在頂尖戰力上,禪院家雖不如五條家,可一、二級的高階術師比五條家和加茂家加起來都多。

只是每回咒靈爆發,往往死得最多的也是這種比上不足比下有餘的高階術師。

如果按照往年的方式,禪院家的損失絕對最大。

其中又以“炳”組織減員最為厲害。

禪院直哉如今剛接管了“炳”組織,自然不能容忍權力縮水。

因此才想百般引起櫻田明雪對實力的渴望。

畢竟櫻田明雪不同意的話,兩面宿儺無法控制她的身體。

之前兩次,禪院直哉分別用她自身和五條悟來激她,但是都沒有成功。

本來這次,他也不報希望,但沒想到她竟然看向了他。

真是失策,原來在她心中,最重要的竟是相處並不多的父母。

就連五條悟和自己本身都排在後面。

看著那雙猶豫的眼睛,禪院直哉遞給她一隻貼滿符咒的盒子,繼續蠱惑道:“明雪,你不想回到之前,每天都有爸爸媽媽陪伴的日子嗎?”
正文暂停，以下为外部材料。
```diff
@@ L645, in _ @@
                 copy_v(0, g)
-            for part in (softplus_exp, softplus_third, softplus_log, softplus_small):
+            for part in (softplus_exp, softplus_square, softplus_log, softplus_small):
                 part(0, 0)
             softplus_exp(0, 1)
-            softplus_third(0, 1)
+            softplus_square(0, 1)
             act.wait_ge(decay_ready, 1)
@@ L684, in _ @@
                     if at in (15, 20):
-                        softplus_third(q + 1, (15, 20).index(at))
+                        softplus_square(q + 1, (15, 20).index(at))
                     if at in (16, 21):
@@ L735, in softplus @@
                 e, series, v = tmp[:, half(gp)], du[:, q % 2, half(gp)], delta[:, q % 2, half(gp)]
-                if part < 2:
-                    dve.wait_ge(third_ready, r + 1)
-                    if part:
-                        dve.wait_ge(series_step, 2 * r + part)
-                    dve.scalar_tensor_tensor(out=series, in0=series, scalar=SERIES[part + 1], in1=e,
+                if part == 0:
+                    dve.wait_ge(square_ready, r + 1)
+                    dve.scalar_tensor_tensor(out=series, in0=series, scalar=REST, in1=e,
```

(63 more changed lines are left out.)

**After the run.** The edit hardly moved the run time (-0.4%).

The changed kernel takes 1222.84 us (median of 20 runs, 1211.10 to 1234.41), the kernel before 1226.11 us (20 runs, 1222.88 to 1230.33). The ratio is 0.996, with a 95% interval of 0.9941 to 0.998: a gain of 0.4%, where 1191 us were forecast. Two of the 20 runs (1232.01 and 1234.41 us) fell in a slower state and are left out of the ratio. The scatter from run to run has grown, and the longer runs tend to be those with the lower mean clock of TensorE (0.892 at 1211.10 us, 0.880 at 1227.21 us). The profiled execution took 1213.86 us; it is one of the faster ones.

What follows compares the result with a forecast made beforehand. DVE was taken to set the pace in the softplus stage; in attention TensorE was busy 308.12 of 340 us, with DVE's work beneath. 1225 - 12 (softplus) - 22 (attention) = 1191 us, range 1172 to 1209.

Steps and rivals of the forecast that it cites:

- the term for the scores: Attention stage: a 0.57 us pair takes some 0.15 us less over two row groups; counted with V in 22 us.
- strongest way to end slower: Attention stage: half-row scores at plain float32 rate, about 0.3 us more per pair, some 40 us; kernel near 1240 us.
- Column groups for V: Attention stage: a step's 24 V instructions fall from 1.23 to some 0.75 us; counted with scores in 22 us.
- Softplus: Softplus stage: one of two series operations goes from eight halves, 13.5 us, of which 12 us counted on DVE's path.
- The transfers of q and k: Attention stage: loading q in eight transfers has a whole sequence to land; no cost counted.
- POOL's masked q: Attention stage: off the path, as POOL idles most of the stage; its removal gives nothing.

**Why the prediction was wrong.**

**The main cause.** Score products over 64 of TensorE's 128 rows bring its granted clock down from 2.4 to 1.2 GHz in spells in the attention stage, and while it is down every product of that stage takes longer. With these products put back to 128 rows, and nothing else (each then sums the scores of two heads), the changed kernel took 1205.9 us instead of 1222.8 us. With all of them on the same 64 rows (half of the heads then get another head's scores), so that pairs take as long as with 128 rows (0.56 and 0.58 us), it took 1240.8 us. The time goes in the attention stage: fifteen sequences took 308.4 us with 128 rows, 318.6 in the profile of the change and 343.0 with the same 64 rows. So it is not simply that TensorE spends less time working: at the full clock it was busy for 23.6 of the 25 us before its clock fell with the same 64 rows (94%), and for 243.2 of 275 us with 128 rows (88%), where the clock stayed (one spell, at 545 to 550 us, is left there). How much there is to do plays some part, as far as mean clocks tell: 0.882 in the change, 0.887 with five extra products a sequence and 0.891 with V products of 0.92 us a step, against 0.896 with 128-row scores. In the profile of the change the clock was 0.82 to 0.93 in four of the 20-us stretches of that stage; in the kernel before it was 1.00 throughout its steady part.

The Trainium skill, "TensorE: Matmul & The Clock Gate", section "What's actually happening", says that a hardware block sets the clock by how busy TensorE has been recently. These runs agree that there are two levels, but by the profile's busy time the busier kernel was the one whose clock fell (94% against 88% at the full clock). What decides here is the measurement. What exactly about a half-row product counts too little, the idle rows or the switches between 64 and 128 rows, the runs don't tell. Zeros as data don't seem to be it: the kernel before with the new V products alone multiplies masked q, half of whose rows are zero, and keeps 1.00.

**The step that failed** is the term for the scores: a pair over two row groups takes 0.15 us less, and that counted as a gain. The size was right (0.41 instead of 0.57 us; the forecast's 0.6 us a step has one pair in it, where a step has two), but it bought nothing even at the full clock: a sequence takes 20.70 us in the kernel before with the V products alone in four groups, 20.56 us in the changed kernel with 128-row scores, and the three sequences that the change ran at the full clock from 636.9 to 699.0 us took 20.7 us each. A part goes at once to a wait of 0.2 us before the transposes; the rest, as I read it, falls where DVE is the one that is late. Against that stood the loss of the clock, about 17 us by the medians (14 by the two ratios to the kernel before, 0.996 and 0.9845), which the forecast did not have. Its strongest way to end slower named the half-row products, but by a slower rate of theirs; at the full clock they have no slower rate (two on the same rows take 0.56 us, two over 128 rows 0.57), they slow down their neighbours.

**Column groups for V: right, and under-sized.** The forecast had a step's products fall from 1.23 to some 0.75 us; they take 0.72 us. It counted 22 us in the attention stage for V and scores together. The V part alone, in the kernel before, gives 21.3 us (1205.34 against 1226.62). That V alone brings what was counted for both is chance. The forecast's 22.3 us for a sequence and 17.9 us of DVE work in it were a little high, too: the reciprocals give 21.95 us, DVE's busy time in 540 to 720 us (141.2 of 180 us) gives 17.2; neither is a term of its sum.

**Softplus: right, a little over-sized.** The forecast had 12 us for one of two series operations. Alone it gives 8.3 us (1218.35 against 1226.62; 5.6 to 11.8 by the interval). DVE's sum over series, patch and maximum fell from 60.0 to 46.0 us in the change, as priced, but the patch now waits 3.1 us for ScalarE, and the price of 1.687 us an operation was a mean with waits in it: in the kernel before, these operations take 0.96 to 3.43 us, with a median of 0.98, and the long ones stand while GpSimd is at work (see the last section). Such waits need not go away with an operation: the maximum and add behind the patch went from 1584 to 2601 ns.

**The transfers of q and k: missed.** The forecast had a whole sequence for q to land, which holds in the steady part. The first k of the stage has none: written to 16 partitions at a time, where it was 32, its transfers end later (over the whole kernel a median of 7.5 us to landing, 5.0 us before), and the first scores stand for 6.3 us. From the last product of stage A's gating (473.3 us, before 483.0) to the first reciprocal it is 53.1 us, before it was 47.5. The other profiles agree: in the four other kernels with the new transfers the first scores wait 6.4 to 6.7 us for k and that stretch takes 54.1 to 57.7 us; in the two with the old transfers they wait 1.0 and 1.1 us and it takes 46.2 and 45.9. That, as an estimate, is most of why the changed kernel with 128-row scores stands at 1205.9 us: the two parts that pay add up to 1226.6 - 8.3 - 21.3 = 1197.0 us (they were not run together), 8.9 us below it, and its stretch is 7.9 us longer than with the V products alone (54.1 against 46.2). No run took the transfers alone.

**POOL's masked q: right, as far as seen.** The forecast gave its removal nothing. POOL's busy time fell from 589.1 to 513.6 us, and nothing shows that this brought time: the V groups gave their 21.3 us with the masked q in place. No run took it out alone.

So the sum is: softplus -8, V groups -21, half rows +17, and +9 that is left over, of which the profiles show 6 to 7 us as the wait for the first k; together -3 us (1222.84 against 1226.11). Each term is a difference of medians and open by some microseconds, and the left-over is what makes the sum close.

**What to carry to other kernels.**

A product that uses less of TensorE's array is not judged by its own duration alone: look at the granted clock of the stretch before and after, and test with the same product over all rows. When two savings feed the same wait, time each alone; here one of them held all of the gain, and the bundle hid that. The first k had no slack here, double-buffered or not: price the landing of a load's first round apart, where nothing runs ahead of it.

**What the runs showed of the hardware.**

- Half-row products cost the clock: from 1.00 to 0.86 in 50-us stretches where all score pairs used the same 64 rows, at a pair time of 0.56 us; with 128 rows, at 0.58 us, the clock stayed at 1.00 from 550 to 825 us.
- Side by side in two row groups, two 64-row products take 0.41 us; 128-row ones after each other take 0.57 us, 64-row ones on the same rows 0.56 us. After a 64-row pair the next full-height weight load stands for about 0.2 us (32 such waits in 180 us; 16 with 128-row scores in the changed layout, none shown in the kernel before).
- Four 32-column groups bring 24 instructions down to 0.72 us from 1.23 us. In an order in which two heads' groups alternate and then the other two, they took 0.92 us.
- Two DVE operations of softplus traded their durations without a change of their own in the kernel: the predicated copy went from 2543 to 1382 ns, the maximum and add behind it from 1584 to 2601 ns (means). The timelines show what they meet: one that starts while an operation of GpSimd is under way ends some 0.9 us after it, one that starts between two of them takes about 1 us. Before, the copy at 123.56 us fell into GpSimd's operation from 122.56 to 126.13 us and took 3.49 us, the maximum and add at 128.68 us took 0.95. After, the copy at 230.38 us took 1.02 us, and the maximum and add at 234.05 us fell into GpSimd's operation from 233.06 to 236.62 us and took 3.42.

想到之前跟爸爸媽媽旅遊的日子,櫻田明雪不受控制地接過了盒子,全然忘記了櫻田夫婦的叮囑。

“不管發生任何事,都不能忘記你才是身體的主人,無論如何都不能讓給別人。”

櫻田明雪雖然溫順,但她很聽他們的話。

明明那麼在意跟五條悟的婚約,可面對他們的勸說,她還是傷心地放棄了。

當然其中也有五條悟堅持退婚的緣故。

所以櫻田夫婦才放心地將女兒短暫地拜託給禪院家。

只是他們沒有料到,在女兒心中,他們竟然比五條悟重要。

明明五條悟在她身邊的日子比他們多多了。